Descriptive prediction, not prescriptive command
The chapter's opening superscription (13:1) names Babylon as the oracle's target. The pronouns "they / their" throughout vv. 14-22 refer to Babylonians under Median attack. Verse 17 makes this explicit: "Behold, I am going to stir up the Medes against them." The verse is NOT:
- A command to Israelites to commit these acts
- A divine endorsement of the Median invaders' brutality
- A statement of how God wants warfare conducted
- A pattern for Christian behavior
It IS:
- A prophetic prediction of what the Medes WILL do to the Babylonians
- An expression of judgment on a brutal empire that itself committed exactly these atrocities (Babylonian conduct in conquest is well-attested in Assyrian-Babylonian royal annals)
- An ANE warfare-language form: the standard imprecatory vocabulary used by all Near Eastern oracles against enemy cities (cf. Akkadian šuluttum, "destroying," in Assyrian war-texts)
The category mistake at the heart of the atheist deployment: treating prophetic prediction-of-judgment as if it were divine endorsement or prescriptive command. The two genres are radically different. The same Bible's prescriptive content (Mosaic war ethics, Deut 20; the Jesus tradition, Matt 5; the apostolic teaching, Rom 12) explicitly forbids the conduct described.
The "Babylon does to others what will be done to her" justice frame
Babylon was the dominant brutal empire of the early-mid 1st millennium BC. Babylonian warfare practice routinely included:
- Mass slaughter of civilians, including children (attested in Babylonian Chronicles, royal annals)
- Mass deportation (the practice that eventually exiled Judah in 586 BC)

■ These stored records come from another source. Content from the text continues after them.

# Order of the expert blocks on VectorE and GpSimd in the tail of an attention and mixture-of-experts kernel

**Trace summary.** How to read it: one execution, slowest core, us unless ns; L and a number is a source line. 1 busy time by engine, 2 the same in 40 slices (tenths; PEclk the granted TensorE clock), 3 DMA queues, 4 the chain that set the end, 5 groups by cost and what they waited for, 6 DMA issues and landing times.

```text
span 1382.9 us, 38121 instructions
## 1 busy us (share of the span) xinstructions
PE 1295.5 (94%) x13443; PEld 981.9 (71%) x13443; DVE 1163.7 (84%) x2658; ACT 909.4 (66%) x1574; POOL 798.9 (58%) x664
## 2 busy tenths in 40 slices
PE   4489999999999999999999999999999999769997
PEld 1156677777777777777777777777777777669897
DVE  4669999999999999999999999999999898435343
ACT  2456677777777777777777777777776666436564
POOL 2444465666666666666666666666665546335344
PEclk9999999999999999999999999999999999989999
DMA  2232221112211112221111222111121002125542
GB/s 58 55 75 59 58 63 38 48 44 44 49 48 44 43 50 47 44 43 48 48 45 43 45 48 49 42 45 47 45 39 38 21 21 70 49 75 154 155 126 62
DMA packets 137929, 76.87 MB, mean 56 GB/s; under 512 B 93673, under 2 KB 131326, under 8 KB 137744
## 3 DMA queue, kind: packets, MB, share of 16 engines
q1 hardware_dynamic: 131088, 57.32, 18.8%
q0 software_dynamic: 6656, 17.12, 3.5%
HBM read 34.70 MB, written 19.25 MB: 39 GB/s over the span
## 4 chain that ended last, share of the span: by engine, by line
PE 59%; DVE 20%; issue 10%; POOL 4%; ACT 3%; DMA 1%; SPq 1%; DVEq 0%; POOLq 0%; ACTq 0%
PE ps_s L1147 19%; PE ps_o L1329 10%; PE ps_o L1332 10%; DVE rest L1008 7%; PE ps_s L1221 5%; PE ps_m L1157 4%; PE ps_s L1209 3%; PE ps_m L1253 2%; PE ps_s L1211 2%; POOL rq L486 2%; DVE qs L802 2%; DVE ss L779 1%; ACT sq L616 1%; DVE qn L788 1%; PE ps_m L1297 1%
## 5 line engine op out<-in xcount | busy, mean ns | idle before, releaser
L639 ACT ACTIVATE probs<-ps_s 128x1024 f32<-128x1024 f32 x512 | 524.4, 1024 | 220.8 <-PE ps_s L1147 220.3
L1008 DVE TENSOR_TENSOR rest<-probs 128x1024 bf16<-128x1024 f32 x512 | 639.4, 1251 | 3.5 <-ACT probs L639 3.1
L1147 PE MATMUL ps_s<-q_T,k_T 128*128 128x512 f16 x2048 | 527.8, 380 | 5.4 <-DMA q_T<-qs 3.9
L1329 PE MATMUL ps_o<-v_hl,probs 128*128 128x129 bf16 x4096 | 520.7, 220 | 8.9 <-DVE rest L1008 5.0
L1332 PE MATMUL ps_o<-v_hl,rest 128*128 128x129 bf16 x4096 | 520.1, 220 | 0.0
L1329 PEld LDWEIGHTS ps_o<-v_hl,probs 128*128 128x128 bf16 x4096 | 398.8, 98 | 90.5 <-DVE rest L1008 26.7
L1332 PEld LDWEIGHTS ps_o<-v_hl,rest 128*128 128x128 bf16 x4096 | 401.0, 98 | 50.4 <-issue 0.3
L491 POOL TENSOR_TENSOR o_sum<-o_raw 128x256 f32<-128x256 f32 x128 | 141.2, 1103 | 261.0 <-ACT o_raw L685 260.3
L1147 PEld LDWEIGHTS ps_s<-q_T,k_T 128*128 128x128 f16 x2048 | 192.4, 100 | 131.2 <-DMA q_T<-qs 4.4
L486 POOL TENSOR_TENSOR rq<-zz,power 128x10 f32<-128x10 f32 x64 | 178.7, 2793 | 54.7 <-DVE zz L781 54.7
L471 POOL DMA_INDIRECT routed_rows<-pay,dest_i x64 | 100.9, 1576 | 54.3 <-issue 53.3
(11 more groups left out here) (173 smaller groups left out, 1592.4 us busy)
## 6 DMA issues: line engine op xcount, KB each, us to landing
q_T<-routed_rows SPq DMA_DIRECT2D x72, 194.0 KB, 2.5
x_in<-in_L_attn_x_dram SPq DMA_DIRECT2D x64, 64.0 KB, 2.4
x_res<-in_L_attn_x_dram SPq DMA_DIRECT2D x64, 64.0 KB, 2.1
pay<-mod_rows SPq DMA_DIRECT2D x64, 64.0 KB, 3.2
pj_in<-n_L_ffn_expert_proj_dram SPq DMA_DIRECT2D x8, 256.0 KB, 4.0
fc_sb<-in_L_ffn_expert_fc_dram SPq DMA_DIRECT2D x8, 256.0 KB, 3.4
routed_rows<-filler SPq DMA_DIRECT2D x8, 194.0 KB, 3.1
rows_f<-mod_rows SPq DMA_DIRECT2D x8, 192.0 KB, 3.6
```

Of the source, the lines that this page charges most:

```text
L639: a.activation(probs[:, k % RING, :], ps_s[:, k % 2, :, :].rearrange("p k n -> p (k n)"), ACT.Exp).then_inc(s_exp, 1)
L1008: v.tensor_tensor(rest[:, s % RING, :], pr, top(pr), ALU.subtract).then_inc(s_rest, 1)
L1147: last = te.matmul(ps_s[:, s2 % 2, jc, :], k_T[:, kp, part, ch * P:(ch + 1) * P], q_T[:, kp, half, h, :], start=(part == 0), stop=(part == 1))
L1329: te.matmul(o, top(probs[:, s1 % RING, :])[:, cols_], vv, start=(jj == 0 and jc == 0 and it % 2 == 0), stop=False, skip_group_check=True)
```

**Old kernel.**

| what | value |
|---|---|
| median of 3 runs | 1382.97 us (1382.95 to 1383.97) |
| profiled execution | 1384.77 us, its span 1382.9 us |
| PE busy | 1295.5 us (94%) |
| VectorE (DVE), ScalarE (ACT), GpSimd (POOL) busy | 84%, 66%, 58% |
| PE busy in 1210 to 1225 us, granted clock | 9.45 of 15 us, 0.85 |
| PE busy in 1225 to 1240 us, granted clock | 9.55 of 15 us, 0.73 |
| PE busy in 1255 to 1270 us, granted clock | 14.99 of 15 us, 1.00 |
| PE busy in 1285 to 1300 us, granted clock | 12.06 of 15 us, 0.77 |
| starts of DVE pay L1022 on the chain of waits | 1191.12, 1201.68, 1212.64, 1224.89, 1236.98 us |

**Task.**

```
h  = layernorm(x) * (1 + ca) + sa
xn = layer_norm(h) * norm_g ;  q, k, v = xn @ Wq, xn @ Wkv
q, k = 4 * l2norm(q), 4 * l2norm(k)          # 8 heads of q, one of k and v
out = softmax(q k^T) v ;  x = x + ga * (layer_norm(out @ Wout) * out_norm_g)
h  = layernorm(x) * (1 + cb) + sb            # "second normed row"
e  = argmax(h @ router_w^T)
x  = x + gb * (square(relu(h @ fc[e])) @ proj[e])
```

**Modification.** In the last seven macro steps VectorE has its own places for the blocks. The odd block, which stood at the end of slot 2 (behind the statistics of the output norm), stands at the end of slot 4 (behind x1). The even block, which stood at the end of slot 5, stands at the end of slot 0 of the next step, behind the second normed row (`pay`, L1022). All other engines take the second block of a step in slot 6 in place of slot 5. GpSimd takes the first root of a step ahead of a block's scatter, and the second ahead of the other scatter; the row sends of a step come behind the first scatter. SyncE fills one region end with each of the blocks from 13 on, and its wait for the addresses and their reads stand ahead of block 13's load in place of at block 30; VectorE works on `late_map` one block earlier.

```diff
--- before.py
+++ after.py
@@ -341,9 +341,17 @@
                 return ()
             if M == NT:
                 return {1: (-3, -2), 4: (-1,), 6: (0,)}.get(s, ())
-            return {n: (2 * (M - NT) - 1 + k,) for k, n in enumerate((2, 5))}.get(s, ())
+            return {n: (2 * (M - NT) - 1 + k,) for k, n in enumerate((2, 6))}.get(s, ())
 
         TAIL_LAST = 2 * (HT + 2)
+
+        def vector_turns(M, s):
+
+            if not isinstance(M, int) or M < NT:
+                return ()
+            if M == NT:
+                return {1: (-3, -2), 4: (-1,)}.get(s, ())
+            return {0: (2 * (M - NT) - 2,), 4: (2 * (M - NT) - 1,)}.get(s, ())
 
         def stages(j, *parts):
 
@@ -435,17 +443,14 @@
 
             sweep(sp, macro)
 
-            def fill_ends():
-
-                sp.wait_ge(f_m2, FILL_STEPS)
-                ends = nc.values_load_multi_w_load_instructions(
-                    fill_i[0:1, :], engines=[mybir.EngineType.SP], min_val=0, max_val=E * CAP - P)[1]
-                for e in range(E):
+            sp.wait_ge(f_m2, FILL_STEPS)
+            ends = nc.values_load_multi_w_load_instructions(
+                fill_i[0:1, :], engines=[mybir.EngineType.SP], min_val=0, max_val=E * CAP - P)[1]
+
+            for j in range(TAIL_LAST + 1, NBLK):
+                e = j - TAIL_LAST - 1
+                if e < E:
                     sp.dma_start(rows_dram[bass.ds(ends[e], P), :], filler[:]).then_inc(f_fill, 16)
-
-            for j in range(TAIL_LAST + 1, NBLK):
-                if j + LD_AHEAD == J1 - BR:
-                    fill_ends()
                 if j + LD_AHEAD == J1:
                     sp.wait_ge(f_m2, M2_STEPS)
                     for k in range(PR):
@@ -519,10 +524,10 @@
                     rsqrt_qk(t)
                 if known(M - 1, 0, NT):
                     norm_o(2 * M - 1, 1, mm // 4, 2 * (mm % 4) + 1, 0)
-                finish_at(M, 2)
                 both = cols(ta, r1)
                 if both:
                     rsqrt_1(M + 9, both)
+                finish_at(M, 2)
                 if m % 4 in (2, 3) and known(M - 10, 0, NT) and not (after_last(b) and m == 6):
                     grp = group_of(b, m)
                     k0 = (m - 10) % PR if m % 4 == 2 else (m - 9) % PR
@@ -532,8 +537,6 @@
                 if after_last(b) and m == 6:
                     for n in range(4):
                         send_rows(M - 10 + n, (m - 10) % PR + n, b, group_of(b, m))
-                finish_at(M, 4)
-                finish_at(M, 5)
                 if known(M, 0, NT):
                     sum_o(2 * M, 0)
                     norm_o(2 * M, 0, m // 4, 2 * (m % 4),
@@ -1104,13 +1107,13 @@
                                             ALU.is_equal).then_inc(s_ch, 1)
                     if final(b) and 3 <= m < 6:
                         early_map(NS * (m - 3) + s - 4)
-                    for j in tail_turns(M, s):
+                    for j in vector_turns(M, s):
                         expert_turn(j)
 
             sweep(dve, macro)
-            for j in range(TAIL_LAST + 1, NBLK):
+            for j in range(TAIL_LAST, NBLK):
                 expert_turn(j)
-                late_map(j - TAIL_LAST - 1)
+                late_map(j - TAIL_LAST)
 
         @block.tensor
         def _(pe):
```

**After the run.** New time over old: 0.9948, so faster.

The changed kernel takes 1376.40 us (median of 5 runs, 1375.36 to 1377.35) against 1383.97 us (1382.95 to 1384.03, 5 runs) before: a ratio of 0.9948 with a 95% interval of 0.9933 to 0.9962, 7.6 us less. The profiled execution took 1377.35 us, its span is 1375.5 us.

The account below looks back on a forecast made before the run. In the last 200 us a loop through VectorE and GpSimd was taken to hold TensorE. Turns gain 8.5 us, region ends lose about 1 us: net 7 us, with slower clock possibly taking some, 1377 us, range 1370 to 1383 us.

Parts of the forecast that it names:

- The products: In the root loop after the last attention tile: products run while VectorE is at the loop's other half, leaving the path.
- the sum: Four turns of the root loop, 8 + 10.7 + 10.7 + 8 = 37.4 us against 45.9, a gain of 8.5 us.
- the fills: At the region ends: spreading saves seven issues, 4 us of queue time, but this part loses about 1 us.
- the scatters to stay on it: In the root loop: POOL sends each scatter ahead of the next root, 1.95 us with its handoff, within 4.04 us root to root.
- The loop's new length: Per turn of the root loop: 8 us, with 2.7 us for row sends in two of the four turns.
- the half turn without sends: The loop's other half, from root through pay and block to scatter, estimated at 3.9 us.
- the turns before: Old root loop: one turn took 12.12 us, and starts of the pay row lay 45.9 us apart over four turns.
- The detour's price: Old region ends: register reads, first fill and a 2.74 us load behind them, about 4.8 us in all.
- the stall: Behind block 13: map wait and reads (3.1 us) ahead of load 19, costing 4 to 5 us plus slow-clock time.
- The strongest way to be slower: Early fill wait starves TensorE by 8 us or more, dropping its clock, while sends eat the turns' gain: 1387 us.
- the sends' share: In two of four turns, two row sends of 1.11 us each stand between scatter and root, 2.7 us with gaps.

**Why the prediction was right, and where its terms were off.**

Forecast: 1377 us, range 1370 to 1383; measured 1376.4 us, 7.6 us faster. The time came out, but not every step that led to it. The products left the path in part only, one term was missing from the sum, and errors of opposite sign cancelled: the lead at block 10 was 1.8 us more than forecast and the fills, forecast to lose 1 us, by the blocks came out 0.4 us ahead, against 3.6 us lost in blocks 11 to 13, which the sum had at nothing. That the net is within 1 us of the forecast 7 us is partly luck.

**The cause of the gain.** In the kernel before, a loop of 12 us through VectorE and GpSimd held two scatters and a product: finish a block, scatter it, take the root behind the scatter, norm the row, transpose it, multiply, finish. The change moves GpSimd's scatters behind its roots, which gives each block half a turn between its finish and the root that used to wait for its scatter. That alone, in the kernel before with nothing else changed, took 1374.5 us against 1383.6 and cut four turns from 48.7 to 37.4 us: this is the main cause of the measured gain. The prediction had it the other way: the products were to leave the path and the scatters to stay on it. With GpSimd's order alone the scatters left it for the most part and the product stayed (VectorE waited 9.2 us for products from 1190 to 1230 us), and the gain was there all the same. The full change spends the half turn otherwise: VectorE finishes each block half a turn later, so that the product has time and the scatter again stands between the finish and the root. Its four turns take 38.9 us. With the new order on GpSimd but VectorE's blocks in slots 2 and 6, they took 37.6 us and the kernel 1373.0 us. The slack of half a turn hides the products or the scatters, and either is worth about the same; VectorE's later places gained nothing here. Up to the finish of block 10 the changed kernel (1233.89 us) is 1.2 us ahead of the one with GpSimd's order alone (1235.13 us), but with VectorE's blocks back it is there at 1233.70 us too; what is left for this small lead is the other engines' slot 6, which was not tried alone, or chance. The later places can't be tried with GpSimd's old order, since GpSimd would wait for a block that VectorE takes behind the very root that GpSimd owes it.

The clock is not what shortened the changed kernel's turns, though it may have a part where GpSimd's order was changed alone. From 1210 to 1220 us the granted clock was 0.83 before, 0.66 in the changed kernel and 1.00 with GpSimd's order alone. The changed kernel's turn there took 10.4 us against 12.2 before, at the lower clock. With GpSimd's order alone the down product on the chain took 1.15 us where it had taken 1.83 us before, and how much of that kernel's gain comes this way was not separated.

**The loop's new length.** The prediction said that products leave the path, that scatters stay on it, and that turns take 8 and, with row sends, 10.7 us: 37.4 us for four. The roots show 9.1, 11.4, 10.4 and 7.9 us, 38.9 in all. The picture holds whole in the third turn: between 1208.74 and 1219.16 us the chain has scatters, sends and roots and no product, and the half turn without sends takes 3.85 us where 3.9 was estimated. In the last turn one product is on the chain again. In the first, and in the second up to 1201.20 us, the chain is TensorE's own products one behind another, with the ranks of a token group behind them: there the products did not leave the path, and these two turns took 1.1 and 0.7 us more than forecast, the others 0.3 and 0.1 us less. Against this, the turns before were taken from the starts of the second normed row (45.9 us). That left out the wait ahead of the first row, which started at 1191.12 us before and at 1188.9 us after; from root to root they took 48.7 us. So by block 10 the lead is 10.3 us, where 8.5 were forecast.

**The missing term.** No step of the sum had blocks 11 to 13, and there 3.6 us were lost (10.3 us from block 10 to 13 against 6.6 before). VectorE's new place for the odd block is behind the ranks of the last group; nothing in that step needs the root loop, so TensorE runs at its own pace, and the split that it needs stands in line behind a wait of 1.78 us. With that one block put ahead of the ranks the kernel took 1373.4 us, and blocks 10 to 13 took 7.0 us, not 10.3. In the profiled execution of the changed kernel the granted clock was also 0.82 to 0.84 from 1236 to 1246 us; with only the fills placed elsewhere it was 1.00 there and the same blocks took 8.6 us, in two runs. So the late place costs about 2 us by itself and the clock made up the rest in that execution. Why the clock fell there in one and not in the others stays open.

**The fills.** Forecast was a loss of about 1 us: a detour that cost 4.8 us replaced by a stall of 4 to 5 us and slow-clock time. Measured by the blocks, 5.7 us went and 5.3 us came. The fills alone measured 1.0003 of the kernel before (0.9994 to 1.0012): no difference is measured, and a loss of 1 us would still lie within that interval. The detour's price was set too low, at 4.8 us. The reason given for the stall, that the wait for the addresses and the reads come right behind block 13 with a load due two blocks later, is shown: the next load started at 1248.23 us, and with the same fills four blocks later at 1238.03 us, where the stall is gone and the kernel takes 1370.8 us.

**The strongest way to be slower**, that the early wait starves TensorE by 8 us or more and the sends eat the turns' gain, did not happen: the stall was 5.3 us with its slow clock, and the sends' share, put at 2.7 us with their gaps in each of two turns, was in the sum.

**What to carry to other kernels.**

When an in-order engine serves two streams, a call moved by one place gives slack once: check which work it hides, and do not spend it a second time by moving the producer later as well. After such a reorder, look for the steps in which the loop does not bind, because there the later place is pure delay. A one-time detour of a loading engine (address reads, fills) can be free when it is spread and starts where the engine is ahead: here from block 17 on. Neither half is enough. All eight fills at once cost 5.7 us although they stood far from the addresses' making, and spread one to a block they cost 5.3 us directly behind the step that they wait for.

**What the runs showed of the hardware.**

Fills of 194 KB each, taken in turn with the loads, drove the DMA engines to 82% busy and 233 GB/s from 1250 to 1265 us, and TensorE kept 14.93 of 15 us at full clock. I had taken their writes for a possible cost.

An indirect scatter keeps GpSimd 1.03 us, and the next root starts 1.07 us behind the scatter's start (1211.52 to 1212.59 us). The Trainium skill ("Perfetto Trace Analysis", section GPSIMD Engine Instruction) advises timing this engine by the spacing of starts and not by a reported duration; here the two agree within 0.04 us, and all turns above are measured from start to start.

- Sexual violence against captive women
- Dismemberment and impalement of leaders
The Median conquest of Babylon (539 BC) was, by historical standards, comparatively less brutal than Babylon's own typical conduct (Cyrus's policies were notably less violent than Babylonian norms, see the Cyrus Cylinder). Isaiah 13:16's prediction is a prophetic worst-case expressed in the standard ANE warfare-imprecation idiom; the actual Median conquest was less catastrophic than the prediction. The verse functions to communicate to the Judahite audience: Babylon's atrocities will return upon Babylon's head; the empire that destroys cities will be destroyed.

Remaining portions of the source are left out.